He’s a microphone, but he doesn’t listen to: he looks. The Beijing Institute of Technology team has developed a system that captures sounds not thanks to acoustic waves, but via light. Their “visual microphone” is based on a simple idea: when a sound strikes a light surface, like a sheet, a piece of paper, a plastic cup, it causes micro-vibrations invisible to the naked eye. By projecting light on this surface and analyzing the intensity variations of the reflection, researchers can reconstruct the original sound!
A microphone watching instead of listening
So far, this kind of technology required advanced equipment: lasers, very high speed cameras … In short, it was expensive and not very transportable. Major innovation therefore comes from the method used: unique pixel imaging. It is based on a single light sensor associated with luminous patterns projected on the object. An algorithm then takes care of reconstructing the vibrations, then the sound.
« Our method simplifies and reduces the cost of using light to capture sounds, while allowing it to be used where a classic microphone would be useless, as through a window “Explains Professor Xu-Ri Yao, team director.
To validate their system, the researchers have placed objects 50 centimeters from a speaker diffusing a musical sequence (in this case, The letter to Élise) and series of figures in English and Chinese. Result: the sheet of paper made it possible to reconstruct an intelligible sound, especially in the low frequencies. The treble, they were a little more distorted, but partially corrected thanks to a signal processing filter.

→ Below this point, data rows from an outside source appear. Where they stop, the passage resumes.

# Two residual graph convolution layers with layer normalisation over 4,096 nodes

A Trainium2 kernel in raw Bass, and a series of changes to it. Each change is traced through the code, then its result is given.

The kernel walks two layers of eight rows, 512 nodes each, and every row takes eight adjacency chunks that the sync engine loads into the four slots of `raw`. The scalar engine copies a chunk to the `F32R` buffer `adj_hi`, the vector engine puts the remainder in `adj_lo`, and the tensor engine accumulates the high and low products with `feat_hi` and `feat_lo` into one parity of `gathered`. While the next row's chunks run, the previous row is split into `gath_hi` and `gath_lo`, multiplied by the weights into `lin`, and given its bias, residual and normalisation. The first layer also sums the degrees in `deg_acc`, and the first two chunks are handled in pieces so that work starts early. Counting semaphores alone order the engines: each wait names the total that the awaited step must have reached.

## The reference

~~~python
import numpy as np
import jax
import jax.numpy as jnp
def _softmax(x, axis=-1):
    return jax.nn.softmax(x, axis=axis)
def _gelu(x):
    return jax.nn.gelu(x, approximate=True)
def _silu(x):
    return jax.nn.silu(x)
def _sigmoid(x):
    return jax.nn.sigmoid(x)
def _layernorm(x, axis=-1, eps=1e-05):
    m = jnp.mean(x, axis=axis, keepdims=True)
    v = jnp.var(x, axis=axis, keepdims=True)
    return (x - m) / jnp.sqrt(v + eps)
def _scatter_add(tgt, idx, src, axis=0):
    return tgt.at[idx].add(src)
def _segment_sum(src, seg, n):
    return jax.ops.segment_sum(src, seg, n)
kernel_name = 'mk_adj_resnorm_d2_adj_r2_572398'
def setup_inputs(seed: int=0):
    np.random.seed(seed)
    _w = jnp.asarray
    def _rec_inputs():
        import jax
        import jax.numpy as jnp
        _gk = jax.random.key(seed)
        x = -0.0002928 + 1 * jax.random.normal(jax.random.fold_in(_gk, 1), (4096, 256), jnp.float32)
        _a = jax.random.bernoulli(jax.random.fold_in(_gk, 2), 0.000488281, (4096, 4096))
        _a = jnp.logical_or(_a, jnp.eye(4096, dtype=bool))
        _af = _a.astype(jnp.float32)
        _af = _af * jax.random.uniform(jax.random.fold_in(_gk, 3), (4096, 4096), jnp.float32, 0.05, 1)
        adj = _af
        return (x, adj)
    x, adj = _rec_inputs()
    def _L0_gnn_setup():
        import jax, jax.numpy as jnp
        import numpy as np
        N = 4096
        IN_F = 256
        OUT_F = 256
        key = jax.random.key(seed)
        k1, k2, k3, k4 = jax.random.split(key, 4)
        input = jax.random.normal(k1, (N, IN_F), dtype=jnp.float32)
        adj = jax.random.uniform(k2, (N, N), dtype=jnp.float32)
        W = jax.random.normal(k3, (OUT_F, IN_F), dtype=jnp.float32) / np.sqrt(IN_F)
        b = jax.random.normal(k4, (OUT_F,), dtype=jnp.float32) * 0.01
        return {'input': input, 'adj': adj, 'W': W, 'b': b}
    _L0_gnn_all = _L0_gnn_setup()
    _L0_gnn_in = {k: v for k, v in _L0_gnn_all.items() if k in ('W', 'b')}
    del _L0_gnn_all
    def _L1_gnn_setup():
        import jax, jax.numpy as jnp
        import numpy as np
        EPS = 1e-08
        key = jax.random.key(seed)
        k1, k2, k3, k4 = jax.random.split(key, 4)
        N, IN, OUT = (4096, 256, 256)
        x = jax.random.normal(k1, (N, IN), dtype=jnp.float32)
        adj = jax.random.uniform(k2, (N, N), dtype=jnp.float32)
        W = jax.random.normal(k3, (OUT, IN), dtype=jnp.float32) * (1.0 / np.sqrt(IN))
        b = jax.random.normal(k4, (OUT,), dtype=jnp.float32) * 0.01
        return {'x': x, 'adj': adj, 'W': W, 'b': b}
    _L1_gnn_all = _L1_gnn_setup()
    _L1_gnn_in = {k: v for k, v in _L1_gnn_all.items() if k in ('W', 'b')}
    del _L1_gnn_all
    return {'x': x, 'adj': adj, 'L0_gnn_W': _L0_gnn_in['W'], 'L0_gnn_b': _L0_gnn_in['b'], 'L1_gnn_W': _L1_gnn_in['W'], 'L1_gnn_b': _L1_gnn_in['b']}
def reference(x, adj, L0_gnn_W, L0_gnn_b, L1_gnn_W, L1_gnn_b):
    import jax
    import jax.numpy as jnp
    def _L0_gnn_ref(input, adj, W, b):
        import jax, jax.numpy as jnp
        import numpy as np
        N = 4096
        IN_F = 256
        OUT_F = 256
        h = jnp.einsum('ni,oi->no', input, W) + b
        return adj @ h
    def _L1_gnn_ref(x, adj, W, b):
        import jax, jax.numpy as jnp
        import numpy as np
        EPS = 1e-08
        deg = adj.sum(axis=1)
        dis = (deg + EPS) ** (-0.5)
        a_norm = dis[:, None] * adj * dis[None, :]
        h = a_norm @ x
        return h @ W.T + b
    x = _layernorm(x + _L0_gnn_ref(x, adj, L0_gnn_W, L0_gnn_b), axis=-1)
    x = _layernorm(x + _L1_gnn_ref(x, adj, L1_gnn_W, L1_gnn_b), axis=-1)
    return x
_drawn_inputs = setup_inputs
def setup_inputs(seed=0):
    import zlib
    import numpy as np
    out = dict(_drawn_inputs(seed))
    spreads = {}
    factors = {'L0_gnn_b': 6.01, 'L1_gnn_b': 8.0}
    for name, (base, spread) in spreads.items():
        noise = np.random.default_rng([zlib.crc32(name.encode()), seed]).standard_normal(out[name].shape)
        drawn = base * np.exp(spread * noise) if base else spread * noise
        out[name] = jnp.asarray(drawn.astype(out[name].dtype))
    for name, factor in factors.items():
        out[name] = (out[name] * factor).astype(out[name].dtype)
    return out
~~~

One of the advantages of this technology is its computer lightness: the generated data flow remains low (4 MB/s), which authorizes continuous, locally or cloud records. Ultimately, the system could be miniaturized and integrated into everyday devices: phones, drones, even security cameras.
And this is where use cases are multiplying. One can imagine its use in the rescue (listen to the voices under the rubble), in the industry (diagnose a machine from a distance) or even in medicine (measure the heartless heart rate). But the question of privacy is never far away: this device can also capture a conversation without microphone, wire, nor physical presence. Just see, to hear.
Researchers assure not wanting to create a espionage tool, but a measurement tool in hostile environments. They are now working on improving sensitivity and lengthening the scope, for use in real conditions.